Try it:
What is the number of lines in the data holding the word "large"? Give that number by itself.

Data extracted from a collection
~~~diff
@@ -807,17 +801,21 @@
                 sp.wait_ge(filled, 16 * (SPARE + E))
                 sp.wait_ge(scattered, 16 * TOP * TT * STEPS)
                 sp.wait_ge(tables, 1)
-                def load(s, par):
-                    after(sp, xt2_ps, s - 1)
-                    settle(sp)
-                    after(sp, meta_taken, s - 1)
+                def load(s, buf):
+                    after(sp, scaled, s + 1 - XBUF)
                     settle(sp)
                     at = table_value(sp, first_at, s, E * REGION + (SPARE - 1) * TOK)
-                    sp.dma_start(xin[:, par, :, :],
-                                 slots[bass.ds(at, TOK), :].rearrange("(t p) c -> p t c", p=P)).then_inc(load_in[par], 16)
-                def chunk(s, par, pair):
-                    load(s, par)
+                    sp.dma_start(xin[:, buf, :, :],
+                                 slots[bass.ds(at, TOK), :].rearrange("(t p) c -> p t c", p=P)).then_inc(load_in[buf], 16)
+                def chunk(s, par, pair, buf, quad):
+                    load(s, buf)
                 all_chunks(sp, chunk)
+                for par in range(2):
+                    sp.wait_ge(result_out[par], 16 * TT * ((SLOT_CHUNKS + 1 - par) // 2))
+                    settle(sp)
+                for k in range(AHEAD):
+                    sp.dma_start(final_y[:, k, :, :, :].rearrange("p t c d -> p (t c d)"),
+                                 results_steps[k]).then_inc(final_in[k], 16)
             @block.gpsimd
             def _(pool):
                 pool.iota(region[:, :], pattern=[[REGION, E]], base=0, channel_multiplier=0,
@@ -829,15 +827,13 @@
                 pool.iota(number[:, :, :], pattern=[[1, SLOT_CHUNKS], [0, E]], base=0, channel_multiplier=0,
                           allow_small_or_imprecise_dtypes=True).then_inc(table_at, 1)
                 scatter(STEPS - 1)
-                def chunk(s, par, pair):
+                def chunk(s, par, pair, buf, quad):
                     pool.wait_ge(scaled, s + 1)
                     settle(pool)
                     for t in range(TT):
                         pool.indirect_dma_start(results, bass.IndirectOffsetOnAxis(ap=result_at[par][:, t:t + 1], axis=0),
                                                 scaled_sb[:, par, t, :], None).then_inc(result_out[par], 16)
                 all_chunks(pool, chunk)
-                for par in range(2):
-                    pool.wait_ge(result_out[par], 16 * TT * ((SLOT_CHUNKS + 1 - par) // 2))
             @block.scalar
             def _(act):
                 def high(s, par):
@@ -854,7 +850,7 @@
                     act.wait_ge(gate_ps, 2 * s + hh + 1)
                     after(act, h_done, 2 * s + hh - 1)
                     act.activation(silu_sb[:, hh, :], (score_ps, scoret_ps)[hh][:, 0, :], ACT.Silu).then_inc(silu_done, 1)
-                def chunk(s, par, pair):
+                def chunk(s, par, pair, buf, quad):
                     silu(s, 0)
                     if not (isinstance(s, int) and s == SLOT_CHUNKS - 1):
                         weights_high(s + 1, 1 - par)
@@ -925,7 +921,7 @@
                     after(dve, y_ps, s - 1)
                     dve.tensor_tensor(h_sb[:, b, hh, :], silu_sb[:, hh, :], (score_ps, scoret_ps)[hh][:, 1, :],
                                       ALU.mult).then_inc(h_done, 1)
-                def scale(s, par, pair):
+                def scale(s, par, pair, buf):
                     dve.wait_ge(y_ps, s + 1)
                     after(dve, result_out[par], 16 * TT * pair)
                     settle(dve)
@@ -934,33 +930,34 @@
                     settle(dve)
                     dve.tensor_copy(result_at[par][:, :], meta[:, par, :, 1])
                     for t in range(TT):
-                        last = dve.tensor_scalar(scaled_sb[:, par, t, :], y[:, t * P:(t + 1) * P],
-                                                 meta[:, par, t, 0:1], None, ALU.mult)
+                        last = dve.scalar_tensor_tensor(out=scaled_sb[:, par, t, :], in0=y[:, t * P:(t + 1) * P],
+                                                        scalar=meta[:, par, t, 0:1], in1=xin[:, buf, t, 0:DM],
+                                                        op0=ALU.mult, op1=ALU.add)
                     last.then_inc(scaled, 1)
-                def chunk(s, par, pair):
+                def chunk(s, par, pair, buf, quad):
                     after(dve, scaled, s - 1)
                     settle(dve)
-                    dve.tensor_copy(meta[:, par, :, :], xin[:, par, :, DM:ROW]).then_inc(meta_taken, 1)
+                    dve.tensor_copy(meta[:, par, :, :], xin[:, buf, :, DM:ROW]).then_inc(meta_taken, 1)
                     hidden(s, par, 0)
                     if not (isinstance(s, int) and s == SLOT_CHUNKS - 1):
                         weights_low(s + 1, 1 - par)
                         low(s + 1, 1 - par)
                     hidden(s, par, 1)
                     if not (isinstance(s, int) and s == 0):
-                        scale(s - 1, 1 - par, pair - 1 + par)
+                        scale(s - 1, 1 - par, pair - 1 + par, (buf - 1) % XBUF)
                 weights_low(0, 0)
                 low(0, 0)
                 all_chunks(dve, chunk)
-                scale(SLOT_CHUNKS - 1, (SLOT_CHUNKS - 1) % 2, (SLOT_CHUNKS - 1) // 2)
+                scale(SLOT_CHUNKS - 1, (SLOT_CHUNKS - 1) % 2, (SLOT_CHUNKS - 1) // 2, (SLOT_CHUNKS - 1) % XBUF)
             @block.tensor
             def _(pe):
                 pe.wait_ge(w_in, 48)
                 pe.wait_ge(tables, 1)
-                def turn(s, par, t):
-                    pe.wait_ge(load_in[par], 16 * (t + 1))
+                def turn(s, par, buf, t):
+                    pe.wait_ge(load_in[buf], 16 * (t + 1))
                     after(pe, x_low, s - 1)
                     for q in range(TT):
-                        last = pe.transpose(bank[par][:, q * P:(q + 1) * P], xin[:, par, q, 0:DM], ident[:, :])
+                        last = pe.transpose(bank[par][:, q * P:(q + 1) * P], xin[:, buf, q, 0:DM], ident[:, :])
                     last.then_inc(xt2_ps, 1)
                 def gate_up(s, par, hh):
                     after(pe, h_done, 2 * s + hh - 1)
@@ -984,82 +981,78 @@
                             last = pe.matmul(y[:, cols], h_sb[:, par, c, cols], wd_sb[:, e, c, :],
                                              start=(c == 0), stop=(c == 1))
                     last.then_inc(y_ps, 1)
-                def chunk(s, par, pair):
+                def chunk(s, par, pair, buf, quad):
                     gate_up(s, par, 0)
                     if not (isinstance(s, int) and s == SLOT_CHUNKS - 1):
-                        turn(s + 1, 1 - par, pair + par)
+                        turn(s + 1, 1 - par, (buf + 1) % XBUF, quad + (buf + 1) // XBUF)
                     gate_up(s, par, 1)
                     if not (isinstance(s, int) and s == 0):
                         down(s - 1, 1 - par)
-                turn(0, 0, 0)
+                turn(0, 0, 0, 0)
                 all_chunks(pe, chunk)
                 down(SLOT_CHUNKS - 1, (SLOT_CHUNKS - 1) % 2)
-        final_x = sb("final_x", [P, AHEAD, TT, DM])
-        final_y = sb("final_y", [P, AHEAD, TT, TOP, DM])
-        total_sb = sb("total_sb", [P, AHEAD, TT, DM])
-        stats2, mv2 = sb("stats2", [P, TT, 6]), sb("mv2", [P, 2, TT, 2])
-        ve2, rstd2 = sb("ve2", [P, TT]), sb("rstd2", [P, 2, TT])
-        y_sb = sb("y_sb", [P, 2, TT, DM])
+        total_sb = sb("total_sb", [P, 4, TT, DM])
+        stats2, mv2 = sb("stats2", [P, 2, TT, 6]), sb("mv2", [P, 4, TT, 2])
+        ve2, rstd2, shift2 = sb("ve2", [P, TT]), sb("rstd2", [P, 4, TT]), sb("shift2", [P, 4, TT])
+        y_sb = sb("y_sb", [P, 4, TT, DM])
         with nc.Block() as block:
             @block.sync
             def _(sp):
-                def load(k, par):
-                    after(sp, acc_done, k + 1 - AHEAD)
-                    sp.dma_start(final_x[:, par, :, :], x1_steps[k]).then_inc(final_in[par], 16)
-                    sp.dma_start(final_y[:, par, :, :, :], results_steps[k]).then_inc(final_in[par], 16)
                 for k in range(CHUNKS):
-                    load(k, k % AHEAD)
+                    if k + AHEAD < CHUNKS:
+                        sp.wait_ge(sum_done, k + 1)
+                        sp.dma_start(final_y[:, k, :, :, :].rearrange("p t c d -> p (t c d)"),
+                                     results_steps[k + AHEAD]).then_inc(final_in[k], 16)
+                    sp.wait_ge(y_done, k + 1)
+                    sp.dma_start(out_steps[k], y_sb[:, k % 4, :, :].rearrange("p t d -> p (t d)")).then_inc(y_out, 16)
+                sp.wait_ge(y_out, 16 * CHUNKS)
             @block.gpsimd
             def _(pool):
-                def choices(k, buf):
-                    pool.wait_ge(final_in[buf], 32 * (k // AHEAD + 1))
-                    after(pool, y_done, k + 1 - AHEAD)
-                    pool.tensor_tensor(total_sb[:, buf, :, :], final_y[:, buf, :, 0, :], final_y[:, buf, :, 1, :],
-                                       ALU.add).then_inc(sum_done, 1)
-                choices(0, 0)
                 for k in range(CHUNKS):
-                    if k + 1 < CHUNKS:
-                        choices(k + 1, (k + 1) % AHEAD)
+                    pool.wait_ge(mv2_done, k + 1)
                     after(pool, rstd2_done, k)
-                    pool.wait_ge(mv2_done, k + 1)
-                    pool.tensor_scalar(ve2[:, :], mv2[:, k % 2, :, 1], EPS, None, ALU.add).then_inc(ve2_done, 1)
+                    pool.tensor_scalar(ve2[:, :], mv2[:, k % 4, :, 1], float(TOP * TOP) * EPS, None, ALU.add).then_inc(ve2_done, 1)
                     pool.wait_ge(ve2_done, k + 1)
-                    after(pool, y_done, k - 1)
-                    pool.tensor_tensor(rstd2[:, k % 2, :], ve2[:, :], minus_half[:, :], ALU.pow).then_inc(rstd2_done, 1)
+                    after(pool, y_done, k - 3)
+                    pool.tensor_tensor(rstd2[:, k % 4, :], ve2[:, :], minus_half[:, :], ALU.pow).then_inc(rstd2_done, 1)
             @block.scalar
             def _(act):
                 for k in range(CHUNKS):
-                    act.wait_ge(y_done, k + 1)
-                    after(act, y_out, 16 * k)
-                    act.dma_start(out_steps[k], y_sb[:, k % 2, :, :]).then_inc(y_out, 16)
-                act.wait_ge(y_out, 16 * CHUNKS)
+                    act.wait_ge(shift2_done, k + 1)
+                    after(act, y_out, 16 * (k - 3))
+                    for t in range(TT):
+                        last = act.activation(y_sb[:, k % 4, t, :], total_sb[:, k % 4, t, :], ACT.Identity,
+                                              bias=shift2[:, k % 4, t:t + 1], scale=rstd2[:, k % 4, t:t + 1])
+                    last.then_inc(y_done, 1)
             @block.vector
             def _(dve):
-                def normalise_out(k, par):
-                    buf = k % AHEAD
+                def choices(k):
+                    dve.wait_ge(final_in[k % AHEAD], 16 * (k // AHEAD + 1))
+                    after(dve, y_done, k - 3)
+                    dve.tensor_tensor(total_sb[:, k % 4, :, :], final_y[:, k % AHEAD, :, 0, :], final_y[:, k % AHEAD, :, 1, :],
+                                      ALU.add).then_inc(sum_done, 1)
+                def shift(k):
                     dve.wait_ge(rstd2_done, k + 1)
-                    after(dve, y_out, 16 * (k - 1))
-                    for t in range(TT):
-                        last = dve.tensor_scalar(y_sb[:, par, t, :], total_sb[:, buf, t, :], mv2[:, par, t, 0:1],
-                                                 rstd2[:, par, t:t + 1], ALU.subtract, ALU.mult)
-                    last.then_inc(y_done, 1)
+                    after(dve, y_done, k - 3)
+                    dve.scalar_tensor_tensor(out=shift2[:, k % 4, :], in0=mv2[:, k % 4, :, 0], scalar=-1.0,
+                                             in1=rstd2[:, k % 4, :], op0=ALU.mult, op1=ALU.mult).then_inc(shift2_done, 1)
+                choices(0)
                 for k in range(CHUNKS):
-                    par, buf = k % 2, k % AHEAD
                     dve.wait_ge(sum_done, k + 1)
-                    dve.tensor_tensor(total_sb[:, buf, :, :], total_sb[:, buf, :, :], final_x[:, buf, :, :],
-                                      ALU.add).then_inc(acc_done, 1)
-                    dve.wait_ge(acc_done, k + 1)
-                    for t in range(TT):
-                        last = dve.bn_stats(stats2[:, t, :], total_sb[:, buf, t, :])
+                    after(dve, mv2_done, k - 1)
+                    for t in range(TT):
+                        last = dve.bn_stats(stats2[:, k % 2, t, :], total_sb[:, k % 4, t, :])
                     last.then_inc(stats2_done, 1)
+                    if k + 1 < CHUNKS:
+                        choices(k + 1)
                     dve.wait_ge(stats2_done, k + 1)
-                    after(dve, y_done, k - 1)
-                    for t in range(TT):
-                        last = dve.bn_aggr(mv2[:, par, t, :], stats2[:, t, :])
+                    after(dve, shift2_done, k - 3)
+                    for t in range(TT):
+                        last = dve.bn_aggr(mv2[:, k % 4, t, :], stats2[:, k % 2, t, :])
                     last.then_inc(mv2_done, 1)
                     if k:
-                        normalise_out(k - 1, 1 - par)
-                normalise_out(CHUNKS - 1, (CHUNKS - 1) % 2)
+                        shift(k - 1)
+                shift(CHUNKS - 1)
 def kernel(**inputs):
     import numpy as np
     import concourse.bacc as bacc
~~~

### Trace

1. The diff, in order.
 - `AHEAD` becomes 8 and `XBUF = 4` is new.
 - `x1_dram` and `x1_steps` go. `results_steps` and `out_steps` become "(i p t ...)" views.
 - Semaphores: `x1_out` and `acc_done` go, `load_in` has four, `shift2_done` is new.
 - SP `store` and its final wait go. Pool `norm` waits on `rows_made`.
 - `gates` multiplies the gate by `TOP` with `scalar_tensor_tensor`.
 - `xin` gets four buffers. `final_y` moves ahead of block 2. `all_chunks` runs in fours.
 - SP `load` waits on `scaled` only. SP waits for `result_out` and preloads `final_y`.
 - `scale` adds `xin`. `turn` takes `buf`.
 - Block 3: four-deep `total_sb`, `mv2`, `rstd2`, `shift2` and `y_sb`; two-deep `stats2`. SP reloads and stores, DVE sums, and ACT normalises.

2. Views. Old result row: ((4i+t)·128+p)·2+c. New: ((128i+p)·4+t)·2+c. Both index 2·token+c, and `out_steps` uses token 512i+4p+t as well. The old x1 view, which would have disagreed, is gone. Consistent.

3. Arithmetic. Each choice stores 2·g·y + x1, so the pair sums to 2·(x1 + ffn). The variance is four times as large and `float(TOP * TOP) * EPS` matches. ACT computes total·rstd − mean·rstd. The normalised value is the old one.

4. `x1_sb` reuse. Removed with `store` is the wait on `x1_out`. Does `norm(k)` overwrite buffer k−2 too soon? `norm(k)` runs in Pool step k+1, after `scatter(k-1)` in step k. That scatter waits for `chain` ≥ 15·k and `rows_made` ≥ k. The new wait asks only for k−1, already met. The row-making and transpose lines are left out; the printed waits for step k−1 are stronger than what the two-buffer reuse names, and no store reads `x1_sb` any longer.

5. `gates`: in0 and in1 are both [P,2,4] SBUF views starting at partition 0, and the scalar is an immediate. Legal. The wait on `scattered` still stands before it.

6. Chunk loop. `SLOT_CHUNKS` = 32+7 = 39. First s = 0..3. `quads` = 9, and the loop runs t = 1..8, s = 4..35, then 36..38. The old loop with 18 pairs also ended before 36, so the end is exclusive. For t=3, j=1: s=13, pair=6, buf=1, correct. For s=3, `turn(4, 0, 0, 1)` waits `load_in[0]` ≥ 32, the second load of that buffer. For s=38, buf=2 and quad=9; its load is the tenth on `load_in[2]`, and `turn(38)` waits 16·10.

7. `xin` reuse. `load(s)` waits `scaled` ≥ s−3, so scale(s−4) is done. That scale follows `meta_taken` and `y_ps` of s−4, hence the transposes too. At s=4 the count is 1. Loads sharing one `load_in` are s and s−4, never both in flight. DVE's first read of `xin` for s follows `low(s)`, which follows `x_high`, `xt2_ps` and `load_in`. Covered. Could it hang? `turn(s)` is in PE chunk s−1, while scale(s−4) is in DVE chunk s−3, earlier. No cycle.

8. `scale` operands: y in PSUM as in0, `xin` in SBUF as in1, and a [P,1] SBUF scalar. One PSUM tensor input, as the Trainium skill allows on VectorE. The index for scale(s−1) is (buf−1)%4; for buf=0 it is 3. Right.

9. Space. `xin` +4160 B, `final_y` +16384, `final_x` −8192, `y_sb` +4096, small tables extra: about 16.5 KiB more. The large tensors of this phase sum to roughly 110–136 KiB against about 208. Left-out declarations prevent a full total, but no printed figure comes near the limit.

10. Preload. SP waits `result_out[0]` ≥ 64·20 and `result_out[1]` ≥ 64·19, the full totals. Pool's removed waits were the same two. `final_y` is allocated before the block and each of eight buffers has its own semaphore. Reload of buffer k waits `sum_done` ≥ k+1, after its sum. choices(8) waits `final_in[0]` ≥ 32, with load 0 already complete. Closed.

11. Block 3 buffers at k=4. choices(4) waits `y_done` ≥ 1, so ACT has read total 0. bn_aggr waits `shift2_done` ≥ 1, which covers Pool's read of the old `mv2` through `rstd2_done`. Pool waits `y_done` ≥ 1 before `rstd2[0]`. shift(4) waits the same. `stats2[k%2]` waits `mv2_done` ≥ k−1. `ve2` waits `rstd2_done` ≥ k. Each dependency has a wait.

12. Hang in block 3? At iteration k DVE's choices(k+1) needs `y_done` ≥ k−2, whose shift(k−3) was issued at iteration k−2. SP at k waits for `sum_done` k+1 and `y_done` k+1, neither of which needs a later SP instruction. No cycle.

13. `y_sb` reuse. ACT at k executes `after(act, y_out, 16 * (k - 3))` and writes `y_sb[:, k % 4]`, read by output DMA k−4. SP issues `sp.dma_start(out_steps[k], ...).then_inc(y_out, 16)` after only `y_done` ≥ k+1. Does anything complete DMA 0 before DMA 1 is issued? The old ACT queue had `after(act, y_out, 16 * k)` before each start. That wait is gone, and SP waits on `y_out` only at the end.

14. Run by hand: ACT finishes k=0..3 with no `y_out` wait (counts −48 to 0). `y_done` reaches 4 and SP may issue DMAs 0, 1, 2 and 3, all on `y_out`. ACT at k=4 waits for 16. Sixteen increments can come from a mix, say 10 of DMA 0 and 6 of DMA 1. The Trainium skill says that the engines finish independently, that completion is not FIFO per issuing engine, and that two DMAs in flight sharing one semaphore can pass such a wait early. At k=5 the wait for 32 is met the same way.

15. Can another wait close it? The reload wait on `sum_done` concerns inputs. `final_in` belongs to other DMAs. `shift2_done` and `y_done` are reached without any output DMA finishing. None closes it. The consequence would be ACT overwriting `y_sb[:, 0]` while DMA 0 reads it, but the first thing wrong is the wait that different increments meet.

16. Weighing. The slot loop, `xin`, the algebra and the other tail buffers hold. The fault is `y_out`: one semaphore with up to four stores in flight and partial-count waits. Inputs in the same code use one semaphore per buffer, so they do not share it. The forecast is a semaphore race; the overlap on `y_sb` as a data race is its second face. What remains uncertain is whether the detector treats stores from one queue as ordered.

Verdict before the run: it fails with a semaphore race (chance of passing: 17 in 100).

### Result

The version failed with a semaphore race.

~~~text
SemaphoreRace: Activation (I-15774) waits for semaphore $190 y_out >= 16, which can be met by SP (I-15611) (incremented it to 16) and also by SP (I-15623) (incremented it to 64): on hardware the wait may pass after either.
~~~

Answer to the problem:
2